Plusieurs équipes voient dans cette recherche d’amélioration
de fonctionnement du « hub francilien » le point d’appui de la recherche de la localisation privilégiée des « polycentres », « commutateurs » ou autres agrégats fonctionnels …
On peut même dire qu’il y a deux écoles : La première privilégie un peu plus la localisation de ces polarités en tenant compte de l’accessibilité internationale, la deuxième privilégie un peu plus la facilité d’accès des polarités entre elles.
(2) Quelle est la philosophie d’organisation générale des grandes
infrastructures de déplacements ?
Deux positions extrêmes opposent deux catégories d’équipes suivant qu’elles mettent ou non le gain de temps au centre de leur préoccupation :
Une première catégorie d’équipes, de loin la plus nombreuse, … continue de penser l’organisation de la mobilité d’abord comme la définition d’un ensemble d’infrastructures donnant à chaque lieu une accessibilité suffisante dans la région et permettant de gagner du temps.
Mais cette philosophie rate toujours ses objectifs : les efforts pour améliorer l’offre en transport courent toujours après les besoins inconsciemment induits par cette offre. Dans cette catégorie, seule l’équipe Rogers envisage un péage à la londonienne.
Une deuxième catégorie constituée par les deux équipes (Grumbach, Descartes) … partage l’approche que résume assez bien le terme de « chronoaménagement ». Pour ces équipes, il convient de moduler les vitesses et les accessibilités pour pouvoir contrarier le dérapage de la formation des prix immobiliers …

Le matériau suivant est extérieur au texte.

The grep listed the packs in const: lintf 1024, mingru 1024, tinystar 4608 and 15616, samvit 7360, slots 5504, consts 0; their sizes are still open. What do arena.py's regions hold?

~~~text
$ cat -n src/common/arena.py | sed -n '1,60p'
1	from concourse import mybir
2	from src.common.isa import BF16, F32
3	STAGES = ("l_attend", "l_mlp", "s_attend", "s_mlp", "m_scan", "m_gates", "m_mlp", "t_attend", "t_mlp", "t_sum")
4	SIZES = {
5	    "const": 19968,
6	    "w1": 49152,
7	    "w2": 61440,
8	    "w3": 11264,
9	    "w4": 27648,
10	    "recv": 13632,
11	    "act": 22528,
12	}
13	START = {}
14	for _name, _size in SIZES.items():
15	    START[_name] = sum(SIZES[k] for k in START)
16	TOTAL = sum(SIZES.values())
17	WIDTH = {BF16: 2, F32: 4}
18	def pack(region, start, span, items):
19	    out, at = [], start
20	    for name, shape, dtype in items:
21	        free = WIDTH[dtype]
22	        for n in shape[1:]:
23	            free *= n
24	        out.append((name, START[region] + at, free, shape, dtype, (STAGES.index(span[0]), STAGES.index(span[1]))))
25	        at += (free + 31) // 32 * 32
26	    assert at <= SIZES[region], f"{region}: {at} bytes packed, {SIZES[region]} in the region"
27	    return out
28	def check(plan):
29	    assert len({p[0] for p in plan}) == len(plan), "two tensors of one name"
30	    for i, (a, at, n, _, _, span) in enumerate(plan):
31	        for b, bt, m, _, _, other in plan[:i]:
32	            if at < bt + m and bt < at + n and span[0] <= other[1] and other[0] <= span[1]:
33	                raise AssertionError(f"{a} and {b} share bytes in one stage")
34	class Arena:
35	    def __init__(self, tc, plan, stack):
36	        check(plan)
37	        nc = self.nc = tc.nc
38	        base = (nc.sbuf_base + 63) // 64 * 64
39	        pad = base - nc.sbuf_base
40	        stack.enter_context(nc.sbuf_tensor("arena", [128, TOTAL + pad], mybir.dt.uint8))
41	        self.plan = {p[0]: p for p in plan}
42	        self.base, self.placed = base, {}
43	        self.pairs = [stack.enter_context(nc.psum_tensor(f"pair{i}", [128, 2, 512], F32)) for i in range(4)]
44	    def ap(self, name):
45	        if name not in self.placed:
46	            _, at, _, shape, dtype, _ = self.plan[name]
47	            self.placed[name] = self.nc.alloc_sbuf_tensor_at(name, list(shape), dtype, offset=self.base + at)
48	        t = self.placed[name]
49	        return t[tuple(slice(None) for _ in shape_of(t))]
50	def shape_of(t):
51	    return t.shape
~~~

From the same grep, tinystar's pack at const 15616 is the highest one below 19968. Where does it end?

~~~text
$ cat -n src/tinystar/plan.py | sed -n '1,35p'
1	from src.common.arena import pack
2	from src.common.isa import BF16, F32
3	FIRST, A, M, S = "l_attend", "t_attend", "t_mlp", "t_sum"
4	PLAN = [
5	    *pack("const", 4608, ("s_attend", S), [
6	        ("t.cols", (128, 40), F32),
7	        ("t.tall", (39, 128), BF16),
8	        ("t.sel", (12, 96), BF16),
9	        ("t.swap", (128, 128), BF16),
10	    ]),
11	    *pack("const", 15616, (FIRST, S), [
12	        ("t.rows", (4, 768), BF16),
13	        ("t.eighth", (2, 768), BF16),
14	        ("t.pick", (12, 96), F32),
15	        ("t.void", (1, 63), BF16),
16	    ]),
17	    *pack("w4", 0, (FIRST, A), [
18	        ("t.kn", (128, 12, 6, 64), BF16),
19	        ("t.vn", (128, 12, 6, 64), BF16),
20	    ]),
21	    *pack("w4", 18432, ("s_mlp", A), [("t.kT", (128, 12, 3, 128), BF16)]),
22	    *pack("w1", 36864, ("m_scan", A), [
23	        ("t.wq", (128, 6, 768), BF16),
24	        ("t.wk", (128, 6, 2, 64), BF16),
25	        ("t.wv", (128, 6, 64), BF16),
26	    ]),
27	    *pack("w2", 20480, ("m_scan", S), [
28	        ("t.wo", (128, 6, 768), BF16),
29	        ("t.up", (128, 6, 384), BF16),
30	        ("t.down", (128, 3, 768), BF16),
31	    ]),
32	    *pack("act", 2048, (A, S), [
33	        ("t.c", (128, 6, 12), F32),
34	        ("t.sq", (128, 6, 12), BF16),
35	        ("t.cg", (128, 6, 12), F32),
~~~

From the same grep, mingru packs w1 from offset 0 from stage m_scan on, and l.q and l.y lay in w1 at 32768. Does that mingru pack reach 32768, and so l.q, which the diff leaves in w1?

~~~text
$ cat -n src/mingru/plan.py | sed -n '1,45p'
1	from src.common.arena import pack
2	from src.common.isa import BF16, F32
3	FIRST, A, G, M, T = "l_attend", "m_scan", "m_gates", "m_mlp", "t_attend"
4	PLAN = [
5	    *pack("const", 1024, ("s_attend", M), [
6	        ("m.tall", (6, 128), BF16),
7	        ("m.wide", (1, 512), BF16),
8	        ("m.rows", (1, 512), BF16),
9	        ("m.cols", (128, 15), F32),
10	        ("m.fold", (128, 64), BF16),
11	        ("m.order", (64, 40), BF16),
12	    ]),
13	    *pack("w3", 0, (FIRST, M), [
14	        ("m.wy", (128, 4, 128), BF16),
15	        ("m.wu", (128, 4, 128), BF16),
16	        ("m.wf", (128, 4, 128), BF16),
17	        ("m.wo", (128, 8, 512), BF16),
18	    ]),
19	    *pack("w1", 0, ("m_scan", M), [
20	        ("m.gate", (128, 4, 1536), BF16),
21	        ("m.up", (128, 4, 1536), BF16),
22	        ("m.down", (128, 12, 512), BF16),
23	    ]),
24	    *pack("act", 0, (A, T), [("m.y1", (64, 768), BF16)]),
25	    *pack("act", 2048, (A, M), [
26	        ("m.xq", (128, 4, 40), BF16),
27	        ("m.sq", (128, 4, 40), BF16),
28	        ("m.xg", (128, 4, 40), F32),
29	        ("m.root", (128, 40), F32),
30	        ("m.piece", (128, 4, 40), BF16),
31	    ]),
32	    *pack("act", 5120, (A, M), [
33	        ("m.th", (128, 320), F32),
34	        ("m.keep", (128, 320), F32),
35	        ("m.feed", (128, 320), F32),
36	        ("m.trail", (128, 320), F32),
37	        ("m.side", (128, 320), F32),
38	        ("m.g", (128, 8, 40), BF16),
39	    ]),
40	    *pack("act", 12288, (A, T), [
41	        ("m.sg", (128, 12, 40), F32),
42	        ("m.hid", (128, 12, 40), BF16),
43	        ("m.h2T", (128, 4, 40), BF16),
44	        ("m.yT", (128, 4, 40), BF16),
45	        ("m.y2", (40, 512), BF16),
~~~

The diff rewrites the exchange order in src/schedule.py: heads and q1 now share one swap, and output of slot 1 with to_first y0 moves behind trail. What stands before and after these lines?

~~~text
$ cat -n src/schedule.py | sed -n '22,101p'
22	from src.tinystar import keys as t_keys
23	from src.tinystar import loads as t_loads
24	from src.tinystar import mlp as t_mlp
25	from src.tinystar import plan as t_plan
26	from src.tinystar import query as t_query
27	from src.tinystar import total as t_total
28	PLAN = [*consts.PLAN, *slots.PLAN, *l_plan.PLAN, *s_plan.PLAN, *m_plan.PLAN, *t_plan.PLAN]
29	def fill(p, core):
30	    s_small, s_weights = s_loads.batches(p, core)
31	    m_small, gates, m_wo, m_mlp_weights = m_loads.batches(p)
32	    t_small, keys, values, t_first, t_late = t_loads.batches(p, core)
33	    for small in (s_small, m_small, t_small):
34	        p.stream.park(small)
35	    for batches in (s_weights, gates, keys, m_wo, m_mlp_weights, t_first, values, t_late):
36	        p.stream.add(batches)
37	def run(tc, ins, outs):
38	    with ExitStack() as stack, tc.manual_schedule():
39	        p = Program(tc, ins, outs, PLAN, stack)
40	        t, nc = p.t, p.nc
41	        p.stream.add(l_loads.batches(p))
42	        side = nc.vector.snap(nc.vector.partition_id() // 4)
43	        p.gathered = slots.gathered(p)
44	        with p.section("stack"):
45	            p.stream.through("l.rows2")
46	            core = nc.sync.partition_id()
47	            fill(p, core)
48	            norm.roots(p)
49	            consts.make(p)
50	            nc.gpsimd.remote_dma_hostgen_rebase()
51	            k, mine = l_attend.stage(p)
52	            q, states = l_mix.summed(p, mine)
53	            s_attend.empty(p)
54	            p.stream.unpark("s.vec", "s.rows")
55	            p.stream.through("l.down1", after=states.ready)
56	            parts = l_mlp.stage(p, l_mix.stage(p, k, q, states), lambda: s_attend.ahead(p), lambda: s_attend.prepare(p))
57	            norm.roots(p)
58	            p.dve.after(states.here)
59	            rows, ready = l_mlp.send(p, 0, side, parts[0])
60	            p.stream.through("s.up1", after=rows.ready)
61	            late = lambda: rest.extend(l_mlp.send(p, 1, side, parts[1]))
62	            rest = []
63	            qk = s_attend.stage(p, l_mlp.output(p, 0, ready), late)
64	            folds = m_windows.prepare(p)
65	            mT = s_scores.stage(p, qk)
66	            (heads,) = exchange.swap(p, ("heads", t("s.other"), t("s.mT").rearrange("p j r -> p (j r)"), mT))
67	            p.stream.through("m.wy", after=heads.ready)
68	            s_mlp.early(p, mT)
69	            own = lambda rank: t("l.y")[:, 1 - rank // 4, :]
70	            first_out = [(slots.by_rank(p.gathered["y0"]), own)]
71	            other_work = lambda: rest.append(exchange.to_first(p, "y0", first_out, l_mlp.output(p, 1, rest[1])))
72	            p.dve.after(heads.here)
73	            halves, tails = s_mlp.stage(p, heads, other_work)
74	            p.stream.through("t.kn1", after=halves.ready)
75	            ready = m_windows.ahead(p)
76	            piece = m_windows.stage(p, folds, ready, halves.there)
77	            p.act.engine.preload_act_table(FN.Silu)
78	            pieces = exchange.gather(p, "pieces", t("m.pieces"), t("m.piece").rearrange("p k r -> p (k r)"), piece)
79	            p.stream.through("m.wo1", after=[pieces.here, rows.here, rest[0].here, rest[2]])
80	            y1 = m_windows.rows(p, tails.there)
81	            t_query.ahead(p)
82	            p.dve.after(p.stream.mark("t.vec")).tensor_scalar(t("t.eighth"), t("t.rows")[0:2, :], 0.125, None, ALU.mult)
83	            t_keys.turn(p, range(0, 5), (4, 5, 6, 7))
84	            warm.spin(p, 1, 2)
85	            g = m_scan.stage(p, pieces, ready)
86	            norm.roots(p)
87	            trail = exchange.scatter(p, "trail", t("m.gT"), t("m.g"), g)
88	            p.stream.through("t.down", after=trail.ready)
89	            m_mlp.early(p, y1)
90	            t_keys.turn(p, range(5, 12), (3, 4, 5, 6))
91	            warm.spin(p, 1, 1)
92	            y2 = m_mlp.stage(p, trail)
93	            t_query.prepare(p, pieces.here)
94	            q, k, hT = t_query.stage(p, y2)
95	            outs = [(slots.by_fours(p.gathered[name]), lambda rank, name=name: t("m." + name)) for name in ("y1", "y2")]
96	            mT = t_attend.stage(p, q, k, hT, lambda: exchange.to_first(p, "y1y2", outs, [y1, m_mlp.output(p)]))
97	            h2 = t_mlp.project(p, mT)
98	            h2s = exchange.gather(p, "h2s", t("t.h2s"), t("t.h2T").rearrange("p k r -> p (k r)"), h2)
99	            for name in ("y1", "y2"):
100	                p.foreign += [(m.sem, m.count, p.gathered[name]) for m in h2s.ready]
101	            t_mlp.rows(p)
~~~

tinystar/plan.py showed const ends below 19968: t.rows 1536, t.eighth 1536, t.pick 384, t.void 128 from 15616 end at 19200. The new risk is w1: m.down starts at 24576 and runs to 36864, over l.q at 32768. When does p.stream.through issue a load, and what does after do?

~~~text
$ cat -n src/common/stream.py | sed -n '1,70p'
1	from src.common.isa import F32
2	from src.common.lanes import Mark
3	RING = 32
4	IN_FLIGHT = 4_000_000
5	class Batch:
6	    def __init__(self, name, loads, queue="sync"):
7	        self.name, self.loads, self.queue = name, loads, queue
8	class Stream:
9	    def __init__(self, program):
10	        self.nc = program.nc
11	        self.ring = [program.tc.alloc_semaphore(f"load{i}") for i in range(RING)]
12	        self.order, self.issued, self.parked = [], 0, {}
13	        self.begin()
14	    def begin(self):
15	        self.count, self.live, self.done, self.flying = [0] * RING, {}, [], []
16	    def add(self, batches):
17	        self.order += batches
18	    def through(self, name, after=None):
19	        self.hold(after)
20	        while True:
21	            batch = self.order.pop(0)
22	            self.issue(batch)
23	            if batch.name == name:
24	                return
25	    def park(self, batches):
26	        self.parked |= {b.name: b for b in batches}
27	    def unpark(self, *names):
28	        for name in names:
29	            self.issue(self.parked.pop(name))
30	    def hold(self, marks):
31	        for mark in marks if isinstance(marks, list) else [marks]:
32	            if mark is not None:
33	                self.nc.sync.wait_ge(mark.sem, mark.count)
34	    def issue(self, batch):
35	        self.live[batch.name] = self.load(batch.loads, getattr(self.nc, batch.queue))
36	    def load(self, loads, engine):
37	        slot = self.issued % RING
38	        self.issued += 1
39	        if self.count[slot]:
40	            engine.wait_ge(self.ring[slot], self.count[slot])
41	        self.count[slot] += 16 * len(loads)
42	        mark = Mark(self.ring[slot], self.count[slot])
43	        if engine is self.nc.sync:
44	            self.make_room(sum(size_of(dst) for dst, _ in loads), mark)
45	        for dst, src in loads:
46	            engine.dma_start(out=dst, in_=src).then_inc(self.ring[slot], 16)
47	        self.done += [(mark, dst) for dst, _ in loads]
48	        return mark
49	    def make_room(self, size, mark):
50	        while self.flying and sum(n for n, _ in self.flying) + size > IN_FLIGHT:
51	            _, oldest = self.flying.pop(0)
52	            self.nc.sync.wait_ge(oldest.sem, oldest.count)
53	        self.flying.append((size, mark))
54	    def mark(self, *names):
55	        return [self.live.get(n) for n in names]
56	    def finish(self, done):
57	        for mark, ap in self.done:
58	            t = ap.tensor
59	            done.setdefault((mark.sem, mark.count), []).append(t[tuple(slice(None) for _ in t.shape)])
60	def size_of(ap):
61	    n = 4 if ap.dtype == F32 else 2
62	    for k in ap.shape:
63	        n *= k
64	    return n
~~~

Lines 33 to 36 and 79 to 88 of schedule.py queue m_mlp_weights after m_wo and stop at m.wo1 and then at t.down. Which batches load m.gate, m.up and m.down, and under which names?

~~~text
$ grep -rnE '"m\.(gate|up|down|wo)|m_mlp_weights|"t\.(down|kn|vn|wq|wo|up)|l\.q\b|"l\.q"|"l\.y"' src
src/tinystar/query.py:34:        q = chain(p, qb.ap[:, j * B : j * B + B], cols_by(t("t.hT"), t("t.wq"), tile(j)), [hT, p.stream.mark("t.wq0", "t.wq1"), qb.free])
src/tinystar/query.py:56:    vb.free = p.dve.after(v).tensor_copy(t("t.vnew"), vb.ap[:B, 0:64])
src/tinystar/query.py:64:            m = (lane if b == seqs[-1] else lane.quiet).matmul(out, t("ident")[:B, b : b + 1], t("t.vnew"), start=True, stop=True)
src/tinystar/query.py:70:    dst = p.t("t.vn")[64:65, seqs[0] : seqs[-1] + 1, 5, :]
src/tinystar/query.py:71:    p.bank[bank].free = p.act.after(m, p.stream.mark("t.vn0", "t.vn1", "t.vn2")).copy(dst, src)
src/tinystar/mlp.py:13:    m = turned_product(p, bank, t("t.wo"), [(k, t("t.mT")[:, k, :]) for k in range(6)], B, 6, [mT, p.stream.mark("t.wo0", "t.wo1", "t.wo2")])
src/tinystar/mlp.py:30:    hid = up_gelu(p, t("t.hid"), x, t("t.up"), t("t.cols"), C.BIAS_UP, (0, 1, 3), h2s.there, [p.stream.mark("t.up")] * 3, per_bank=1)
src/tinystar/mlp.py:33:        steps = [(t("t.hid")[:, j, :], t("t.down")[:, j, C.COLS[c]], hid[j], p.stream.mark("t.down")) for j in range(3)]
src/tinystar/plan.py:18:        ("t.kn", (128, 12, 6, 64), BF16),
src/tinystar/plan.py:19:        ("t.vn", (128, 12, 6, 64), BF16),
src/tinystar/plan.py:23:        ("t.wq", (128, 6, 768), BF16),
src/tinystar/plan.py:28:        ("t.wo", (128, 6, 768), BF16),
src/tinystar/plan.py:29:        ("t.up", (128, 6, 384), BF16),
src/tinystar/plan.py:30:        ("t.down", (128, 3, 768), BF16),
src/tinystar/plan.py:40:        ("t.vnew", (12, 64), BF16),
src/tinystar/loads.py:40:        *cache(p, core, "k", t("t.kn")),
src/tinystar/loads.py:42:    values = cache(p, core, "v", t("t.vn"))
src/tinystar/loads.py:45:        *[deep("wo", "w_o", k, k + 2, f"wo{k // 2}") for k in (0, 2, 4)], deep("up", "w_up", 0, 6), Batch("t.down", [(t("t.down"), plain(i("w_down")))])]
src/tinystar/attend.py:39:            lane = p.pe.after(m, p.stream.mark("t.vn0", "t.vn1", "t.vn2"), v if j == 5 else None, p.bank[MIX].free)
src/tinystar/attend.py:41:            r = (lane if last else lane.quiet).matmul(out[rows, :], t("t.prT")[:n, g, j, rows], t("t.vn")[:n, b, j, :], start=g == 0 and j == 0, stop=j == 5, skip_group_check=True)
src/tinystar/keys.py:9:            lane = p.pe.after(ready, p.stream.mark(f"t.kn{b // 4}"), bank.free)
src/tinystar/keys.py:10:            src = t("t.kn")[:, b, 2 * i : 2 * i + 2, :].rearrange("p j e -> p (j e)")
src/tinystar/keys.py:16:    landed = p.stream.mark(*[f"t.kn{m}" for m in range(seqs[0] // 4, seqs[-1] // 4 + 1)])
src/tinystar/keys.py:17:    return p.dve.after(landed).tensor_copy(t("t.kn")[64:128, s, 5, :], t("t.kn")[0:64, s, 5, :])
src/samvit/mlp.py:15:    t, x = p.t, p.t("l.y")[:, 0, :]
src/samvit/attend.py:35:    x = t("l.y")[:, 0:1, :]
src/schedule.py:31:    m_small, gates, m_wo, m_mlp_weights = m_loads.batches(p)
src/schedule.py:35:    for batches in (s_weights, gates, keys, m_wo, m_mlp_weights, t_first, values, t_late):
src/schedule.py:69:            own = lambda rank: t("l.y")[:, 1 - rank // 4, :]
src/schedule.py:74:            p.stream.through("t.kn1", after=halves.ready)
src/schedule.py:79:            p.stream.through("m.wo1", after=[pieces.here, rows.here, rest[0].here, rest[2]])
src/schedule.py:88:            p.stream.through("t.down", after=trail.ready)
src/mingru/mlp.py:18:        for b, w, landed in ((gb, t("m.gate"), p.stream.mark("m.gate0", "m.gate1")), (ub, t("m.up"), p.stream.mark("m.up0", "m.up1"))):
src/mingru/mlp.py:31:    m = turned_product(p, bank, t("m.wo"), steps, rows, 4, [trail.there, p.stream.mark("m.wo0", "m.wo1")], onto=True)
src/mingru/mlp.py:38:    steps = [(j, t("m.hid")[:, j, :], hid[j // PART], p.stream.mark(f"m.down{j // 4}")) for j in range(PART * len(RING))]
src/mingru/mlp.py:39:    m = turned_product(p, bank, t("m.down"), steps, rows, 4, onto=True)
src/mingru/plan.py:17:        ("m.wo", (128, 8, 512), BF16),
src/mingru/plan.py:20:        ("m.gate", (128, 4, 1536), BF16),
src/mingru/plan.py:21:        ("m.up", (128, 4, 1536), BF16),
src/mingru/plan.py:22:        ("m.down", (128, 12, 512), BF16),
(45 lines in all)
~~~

L’équipe Grumbach conçoit un réseau ferroviaire régional à deux échelles (TGV et classique).
L’équipe Descartes, plus centrée, sur l’Île-de-France reconnaîtra que l’essaimage des fonctions métropolitaines en périphérie proche nécessitera certainement localement des niveaux de services plus élevés que les réseaux tram ou métro actuel.
Entre les deux positions, l’équipe Portzamparc formalise différemment sa recherche d’un compromis.
Cette équipe adopte un point de vue assez proche de la première catégorie d’équipe mais sans être aussi systématique dans le quadrillage des transports collectifs, et surtout en prônant de bien veiller à éviter un éparpillement excessif de l’emploi.
Son diagnostic serait plutôt de considérer (s’appuyant sur l’analyse de Laurent Davezies) que cet éparpillement est la source principale d’un affaiblissement de la performance économique de la région.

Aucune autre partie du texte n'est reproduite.